Актуальный архив. Снежные колокола

         Я жил на Талнахской улице.

         Одну ее сторону занимали многоэтажные дома, на другой стороне начиналась лесотундра. Летом — яркая от обилия цветов, зимой белоснежная и такая же прекрасная под причудливыми узорами северного сияния.

          В разгар полярного дня, порой жаркого, как на юге, ослепительное солнце разгуливало сутки за сутками по кругу, заглядывая в синие озера. Глубокой полярной ночью только звезды смотрели вниз. Снега, снега — до девяти месяцев в году. Май — пик лыжного сезона. Предчувствие весны.

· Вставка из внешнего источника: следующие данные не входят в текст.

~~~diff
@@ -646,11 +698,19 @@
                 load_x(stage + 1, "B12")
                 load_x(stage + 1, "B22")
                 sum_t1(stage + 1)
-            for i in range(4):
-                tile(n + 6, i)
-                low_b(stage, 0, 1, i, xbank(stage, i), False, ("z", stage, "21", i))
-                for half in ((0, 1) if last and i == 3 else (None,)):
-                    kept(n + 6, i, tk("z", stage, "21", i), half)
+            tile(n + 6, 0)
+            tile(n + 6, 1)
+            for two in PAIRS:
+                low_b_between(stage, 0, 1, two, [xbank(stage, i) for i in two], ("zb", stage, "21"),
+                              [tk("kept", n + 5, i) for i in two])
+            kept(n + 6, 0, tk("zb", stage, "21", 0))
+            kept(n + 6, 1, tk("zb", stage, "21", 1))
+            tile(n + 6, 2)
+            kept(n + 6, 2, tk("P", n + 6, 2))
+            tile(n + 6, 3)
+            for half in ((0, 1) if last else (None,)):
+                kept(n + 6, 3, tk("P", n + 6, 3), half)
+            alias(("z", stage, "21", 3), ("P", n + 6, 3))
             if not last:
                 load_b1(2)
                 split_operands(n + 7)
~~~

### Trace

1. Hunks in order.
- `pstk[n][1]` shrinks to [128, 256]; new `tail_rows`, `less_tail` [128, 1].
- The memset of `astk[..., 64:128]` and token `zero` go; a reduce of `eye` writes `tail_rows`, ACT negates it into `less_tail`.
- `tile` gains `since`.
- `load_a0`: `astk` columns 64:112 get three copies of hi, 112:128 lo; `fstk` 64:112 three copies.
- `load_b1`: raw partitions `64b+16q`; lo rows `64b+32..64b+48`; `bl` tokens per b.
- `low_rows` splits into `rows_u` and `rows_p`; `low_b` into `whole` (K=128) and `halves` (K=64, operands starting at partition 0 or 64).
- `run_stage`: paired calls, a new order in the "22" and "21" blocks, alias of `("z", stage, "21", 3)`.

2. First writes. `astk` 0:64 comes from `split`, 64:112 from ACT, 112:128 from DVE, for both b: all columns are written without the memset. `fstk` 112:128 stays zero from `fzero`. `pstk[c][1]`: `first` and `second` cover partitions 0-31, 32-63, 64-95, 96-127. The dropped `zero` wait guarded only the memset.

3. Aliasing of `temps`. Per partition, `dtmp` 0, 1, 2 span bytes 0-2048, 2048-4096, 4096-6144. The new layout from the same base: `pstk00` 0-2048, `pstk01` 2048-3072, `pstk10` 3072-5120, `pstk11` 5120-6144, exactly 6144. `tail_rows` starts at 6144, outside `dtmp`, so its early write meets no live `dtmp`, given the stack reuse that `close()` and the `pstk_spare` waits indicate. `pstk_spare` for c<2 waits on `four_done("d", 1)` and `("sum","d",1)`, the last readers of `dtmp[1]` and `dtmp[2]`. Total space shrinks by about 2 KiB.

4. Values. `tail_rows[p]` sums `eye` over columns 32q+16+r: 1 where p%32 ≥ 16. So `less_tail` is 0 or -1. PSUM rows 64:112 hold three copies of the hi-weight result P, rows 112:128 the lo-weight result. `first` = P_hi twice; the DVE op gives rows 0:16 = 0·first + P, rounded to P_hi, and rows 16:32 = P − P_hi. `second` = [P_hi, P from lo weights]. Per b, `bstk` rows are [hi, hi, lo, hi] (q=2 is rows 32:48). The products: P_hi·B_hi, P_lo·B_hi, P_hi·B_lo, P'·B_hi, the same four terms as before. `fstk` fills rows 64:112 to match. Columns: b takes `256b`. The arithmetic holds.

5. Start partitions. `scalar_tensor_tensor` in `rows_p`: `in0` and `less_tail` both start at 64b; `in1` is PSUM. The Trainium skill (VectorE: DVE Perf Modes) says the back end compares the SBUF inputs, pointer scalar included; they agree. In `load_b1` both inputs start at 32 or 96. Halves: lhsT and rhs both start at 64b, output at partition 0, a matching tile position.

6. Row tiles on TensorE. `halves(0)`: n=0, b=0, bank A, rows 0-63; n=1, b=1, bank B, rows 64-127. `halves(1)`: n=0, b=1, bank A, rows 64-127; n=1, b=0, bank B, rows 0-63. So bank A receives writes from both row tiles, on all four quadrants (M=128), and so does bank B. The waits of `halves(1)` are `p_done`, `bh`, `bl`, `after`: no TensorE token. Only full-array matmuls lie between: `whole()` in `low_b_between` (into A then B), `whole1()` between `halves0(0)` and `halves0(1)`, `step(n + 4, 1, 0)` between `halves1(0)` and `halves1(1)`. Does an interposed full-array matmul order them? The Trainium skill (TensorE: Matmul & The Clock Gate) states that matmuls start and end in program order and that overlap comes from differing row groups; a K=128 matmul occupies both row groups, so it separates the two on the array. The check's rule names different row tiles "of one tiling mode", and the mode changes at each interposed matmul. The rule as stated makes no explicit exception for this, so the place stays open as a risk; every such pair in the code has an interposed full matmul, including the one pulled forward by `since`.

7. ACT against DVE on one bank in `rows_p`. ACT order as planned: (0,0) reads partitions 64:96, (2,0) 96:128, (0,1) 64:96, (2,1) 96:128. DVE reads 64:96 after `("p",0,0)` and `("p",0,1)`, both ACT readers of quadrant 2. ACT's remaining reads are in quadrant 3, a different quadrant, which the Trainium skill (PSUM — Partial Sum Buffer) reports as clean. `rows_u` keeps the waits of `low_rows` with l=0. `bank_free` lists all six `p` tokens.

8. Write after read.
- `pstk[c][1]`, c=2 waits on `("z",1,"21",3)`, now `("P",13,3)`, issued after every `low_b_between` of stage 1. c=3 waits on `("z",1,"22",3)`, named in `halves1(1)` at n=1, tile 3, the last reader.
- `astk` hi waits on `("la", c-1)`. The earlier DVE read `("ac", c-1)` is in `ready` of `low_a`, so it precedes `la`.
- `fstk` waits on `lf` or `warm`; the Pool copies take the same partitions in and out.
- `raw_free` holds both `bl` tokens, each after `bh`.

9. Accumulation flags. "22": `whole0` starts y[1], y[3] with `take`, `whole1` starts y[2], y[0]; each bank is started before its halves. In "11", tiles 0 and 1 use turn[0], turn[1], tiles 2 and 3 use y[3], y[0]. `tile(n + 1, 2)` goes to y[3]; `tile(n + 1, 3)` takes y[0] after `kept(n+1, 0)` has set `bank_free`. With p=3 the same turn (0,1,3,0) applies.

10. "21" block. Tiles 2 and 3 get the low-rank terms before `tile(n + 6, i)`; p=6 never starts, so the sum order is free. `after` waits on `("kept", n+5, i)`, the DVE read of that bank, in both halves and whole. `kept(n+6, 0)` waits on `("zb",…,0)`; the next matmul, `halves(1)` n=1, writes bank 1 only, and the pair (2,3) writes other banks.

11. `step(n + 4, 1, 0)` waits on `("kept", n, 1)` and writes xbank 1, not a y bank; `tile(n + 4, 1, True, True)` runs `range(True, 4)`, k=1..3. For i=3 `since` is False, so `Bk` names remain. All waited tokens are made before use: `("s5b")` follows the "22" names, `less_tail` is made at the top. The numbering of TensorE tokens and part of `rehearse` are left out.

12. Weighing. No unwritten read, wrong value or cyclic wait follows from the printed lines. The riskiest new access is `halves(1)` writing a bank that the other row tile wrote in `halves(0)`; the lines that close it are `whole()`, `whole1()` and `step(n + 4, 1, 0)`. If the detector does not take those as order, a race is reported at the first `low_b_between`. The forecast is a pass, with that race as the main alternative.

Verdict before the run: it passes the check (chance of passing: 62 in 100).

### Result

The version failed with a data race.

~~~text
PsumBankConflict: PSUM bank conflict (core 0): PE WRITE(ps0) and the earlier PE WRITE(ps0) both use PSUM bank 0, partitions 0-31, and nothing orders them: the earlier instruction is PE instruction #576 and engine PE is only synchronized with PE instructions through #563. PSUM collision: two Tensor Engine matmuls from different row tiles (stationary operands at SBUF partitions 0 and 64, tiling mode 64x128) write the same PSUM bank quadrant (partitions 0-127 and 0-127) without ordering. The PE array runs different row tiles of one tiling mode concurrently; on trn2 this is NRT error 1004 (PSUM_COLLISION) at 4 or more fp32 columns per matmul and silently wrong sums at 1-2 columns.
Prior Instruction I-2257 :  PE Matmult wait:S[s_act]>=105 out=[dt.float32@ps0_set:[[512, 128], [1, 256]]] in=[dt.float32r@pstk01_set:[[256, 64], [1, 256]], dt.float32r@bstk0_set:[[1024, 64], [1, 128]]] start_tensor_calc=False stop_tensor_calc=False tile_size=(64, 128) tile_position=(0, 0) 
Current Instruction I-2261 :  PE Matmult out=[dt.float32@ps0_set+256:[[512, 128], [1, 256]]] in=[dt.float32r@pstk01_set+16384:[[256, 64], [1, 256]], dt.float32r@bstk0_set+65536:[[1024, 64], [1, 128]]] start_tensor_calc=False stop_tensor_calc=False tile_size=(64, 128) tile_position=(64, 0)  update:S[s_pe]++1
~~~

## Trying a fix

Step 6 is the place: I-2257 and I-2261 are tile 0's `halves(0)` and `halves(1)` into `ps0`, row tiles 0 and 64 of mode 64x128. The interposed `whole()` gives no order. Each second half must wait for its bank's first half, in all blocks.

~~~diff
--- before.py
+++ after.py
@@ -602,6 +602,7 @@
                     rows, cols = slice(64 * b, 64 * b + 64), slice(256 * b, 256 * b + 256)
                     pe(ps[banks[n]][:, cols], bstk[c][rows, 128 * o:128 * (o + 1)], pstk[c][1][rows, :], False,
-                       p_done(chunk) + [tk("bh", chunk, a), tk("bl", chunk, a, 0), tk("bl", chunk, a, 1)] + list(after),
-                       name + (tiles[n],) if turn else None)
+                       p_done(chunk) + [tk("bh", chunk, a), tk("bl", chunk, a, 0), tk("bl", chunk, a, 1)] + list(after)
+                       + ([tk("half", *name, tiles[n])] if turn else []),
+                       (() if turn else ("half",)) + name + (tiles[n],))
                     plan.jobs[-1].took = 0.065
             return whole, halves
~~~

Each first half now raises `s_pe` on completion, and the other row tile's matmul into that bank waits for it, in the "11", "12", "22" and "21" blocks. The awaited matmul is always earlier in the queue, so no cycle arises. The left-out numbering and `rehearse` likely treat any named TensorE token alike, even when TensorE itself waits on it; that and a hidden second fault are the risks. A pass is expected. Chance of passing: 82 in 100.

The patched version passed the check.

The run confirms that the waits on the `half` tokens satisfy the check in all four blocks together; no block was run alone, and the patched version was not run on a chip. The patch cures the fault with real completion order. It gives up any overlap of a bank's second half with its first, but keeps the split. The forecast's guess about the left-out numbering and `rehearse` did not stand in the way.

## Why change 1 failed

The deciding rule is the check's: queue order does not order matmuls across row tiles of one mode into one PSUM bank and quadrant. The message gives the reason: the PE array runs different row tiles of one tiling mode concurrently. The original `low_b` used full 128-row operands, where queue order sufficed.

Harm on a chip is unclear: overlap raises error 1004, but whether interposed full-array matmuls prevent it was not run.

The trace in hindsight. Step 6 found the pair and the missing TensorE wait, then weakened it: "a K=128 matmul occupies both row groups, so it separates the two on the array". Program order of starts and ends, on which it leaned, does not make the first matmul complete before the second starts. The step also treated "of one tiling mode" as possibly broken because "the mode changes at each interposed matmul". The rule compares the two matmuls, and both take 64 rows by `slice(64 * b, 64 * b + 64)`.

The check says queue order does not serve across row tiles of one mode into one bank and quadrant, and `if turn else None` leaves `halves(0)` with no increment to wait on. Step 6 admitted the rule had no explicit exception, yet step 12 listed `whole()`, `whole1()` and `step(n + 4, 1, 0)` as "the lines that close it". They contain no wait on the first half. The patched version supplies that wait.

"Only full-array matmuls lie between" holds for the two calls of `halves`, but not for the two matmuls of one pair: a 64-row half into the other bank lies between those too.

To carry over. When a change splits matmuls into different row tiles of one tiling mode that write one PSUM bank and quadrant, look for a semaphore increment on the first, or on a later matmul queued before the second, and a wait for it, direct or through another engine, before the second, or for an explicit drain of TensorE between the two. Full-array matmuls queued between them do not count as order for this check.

          Она приходила сюда, когда в ста километрах к западу проснувшийся Енисей взламывал с оглушительным грохотом толстые льды, унося их к заливу, в Карское море. И тотчас к причалам Дудинского морского порта швартовались теплоходы с грузами для Норильска. За уплывающими льдами тянулись густые туманы, уступая место солнечному теплу и такому долгожданному лету, очень короткому и иной раз капризному, щедрому на снегопады.

          Я впервые приехал в Норильск в конце шестидесятых, вскоре после того, как ЦК ВЛКСМ назвал новую Всесоюзную ударную комсомольскую стройку — «Расширение и реконструкция Норильского горно-металлургического комбината». Путевку комсомола получил в войсковой части перед увольнением в запас, и начальник штаба, помню, долго оформлял мне проездные документы — по суше, по воде и снова по суше. Все правильно: Норильск не зря называют городом у мира на окраине. Даже подгоняемый течением пассажирский теплоход почти четверо суток плыл от Красноярска до Дудинки. Мне показалось тогда, что удивительней енисейских берегов ничего не бывает. Но вот от портового города к Норильску отправился пассажирский поезд, и по обе стороны железнодорожного полотна раскинулась лесотундра с крохотными островками пока не растаявшего снега. Не обращая внимания на поезд, неизвестно откуда появилось оленье стадо. Я смотрел на оленей глазами человека, свалившегося с луны. И понял, что это край, где придется удивляться чудесам.

         «Никельстрой», «Медьстрой», «Горстрой» — в голове возникла путаница от названий бесчисленных строительных управлений и организаций. Мне и многим моим ровесникам выпал «Фундаментстрой». Отбойными молотками мы рубили неподатливую вечную мерзлоту, соединяли опалубкой длинные ряды свай, установленных накануне бригадами буровиков, и принимали бетон. Очередной самосвал разворачивался под стрелой крана, через минуту-две бадья с бетоном зависала над опалубкой, надсадно выли вибраторы, уплотняя бетон во всех закоулках будущего фундамента.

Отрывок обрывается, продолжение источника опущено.